Additionally, this series is going to be based off the 5.4 codebase.  The concepts should be pretty much the same from version to version, but this way there's a defined version that we're working against (to make it easier to follow later, when new versions come out).

So let's kick it off, shall we?

Where To Find The PHP Source Code

The easiest way to download the source code is from PHP's SVN repository.  For our purposes, we'd check out the 5.4 branch.  This is great if you want to make a bleeding edge build of PHP, or want to actually develop for it (fixing bugs, implementing features, etc).  It's worth noting that the PHP community is currently (as of this writing) in process towards moving towards a GIT repository.  Once that's complete, I'll update this post to reference that fact.

The reality is that downloading the source code isn't really that useful for our purposes.  We don't want to edit it, we just want to use it and trace how calls are made.  We could download it, and load it into a good IDE, which would allow us to click around function definitions and the like, but I find that's a bit more difficult than it should be.  There has to be a better solution.

As it turns out, the PHP community maintains a REALLY good tool for our purposes.  It's know as lxr.php.net.  This basically is an auto-generated searchable listing of source code, that's also syntax highlighted and fully linked.  This is what I use almost exclusively for browsing the C source code, it's that good (even when I'm making patches, I still reference lxr instead of the codebase I'm working on).  We won't get into how to make effective use of search just yet, but we'll get to that in a later post when we talk about PHP core functions.

From here, we're going to talk about the PHP 5.4 version.  For those purposes, we'll use this lxr link as the basis for the rest of the post.  Any time I reference "5.4's root", that means this page.

So, now that we can view the source tree, let's start talking about what's there.

PHP's Structure

So when you look at the file and directory listing in 5.4's root, there's a lot going on there.  I want you to ignore everything with the exception of two directories: ext and Zend.  The rest of the files and directories are important for PHP's execution and development, but for our purposes we can ignore them completely.  So why are these two directories so important?

Well, the PHP application is split into, you guessed it, two main parts.  The first part is the Zend Engine, which powers the runtime environment that our PHP code runs in.  It handles all of the "language level" features that PHP provides, including: variables, statements, syntax parsing, code execution and error handling.  Without the engine, there would be no PHP.  The source code for the engine is located in the Zend directory.

The second part of PHP's core, are the extensions that are included with PHP.  These extensions include every single core function that we can call from PHP (such as strpos, substr, array_diff, mysql_connect, etc).  They also include core classes (MySQLi, SplFixedArray, PDO, etc).  

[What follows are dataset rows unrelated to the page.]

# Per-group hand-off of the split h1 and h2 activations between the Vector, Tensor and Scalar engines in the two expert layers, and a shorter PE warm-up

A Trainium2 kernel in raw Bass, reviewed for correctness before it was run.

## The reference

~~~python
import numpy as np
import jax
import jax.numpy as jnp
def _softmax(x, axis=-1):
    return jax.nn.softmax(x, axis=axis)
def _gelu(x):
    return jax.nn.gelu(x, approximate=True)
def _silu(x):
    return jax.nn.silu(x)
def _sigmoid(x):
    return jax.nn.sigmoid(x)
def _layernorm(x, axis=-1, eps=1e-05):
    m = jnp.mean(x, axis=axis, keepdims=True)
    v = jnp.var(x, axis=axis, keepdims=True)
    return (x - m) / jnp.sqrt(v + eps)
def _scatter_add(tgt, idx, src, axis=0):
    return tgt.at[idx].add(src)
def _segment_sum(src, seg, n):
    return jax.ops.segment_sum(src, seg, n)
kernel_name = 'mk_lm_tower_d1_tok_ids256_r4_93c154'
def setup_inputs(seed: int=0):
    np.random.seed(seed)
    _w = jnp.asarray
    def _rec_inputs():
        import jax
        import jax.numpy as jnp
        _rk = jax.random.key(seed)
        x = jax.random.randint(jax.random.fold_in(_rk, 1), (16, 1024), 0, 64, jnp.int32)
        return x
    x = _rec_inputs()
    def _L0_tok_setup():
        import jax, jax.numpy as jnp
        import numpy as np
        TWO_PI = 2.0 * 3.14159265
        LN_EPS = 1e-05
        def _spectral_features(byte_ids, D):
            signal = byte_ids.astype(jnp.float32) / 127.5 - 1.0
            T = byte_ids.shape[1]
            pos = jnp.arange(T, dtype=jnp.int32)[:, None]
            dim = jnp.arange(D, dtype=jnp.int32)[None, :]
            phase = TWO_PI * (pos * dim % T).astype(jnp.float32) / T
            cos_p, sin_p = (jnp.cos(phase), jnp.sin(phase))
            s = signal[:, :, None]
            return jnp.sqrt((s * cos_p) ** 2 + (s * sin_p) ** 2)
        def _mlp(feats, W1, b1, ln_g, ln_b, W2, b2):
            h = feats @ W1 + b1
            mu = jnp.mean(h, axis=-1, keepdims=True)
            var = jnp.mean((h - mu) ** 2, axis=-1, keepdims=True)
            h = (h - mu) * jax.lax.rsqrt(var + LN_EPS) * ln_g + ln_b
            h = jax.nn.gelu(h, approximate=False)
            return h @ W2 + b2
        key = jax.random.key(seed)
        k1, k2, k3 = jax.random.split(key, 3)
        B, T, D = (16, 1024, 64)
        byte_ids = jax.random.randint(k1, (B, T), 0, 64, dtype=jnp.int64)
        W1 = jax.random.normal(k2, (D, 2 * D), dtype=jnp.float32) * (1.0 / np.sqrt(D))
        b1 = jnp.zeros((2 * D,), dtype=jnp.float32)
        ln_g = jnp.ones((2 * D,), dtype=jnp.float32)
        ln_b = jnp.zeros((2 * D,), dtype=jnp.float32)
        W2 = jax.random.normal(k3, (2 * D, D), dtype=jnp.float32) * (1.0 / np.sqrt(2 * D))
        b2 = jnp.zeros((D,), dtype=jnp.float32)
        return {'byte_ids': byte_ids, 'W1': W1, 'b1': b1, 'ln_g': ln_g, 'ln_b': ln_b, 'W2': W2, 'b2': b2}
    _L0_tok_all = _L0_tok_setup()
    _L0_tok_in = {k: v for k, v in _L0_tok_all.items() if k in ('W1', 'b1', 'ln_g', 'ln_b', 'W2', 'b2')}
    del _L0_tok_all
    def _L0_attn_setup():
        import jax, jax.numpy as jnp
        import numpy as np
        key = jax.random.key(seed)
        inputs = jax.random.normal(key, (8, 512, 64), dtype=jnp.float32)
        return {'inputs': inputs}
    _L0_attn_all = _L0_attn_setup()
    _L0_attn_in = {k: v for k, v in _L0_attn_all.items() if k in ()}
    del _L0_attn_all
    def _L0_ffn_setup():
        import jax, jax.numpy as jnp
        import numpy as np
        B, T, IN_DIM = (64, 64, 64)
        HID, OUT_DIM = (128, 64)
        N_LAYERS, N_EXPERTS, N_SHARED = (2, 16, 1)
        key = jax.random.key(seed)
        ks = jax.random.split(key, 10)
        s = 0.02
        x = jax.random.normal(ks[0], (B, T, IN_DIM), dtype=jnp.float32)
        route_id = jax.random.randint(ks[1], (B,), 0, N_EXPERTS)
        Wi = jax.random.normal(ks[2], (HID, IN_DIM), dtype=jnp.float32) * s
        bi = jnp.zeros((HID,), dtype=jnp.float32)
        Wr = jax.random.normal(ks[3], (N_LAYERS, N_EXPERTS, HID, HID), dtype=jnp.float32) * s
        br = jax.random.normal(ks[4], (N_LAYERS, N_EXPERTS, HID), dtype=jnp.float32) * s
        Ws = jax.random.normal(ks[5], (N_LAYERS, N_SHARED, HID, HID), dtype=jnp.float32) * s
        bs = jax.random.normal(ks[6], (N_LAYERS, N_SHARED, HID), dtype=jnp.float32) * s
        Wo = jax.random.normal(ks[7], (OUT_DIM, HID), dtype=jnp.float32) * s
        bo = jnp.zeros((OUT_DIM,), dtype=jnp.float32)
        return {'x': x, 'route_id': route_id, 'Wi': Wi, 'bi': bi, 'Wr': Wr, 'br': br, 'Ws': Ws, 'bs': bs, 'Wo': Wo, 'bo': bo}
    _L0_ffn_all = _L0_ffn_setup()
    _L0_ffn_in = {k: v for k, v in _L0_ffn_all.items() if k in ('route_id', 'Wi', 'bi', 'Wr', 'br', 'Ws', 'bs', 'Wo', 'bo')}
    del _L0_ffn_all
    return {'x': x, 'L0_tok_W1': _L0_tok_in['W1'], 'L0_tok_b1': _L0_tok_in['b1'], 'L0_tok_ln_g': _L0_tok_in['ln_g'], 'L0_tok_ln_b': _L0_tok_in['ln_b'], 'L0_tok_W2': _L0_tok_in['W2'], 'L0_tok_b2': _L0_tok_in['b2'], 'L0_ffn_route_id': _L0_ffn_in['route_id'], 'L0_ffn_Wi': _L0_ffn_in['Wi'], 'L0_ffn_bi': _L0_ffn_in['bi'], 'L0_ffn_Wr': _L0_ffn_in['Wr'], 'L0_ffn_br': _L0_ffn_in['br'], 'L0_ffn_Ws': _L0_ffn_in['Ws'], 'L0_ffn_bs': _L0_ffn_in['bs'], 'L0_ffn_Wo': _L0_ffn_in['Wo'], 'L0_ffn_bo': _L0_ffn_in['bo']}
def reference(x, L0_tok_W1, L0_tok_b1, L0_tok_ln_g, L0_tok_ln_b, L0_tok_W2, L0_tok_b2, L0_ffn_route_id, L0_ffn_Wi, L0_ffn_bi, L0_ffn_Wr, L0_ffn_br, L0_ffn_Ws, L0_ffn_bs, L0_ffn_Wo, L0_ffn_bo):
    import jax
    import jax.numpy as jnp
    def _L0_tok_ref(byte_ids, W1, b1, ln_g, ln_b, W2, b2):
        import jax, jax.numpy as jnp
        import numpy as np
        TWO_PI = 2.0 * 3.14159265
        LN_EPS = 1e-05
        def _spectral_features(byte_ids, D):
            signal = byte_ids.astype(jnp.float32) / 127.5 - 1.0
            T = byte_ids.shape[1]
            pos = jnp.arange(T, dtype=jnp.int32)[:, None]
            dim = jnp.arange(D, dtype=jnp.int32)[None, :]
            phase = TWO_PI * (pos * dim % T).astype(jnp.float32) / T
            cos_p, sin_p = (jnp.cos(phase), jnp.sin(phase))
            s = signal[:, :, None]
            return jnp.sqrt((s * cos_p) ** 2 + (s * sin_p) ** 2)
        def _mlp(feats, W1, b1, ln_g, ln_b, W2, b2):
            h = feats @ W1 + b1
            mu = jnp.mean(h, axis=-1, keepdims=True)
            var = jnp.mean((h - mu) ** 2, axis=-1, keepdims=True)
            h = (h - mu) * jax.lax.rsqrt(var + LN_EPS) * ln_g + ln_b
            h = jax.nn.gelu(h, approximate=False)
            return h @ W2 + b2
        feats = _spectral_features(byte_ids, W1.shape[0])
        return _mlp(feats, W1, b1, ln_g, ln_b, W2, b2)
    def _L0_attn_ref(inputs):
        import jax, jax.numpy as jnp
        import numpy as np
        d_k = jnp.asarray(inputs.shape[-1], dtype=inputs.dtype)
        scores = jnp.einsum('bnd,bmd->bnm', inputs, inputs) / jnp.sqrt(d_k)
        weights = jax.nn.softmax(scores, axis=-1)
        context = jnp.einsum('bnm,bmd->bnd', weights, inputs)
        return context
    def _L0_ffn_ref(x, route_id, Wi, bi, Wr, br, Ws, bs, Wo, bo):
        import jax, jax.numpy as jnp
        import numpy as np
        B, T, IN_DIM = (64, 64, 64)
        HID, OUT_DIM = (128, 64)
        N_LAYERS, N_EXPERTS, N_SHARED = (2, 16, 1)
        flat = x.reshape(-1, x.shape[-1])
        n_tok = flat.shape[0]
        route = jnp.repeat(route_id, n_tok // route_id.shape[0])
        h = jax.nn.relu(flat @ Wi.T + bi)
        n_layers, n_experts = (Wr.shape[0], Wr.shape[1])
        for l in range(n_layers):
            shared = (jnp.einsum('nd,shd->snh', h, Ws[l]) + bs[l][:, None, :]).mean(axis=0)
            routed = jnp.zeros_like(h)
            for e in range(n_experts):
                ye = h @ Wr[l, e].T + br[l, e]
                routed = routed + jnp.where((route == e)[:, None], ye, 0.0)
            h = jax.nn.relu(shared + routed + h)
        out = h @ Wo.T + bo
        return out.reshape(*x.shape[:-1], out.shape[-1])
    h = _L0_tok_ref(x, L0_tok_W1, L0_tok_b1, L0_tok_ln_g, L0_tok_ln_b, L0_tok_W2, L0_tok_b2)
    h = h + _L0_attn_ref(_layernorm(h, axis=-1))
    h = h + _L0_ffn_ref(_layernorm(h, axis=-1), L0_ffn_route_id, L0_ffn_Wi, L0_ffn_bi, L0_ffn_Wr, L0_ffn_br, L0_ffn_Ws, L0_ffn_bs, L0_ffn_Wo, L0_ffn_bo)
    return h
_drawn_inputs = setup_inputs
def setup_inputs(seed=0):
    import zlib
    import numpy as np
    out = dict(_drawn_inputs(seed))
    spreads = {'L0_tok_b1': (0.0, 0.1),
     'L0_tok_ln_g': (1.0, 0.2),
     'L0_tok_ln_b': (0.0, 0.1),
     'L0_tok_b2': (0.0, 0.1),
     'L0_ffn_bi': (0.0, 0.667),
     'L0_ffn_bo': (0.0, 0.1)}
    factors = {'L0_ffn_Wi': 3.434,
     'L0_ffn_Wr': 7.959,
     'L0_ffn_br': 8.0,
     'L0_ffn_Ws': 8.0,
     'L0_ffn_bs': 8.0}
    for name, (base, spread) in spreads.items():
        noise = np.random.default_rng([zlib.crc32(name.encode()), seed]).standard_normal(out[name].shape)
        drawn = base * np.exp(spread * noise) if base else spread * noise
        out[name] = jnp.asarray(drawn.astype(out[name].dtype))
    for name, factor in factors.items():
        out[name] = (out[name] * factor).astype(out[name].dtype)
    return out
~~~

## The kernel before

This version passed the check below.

An easy way to determine where the functionality you want to look at lies in the core, is to look at the main documentation for PHP.  It is also split into two main sections (for our purposes), the Language Reference and the Function Reference.  As a gross overgeneralization, if what you're looking for is defined in the Language Reference, it's likely to be found in the Zend folder.  If it's in the Function reference, it's likely to be found in the ext folder.

A Few Basic C Concepts

This section is not meant to be a primer to C, but a "readers companion guide".  So with that said:

Variables

In C, variables are statically and strictly typed.  This means that before a variable can be used, it must first be defined with a type.  And once it's defined, you can't change its type (you can cast it to another later, but you  would have to use a different variable for that).  The reason for this is that in C, variables don't really exist.  They are just labels for memory addresses that we use for convenience. Because of that, C doesn't have references the way that PHP does.  Instead, it has pointers.  For our purposes, think of a pointer as nothing more than a variable that points to another variable.  Think of it like a variable variable in PHP.

So, with that said, let's talk about variable syntax.  C doesn't prefix its variables by anything.  So one way to tell the difference (for our purposes) is to look at the definition.  If you see a line at the top of the function (or in the signature of a function) with a type followed by a space, what follows is a variable.  One key point to make though is that the variable name can have one or more symbols before it.  The star (*) symbol indicates the variable is a pointer to that type (a reference).  Two star symbols indicate the variable is a reference to a reference.  And three indicates the variable is a reference to a reference to a reference.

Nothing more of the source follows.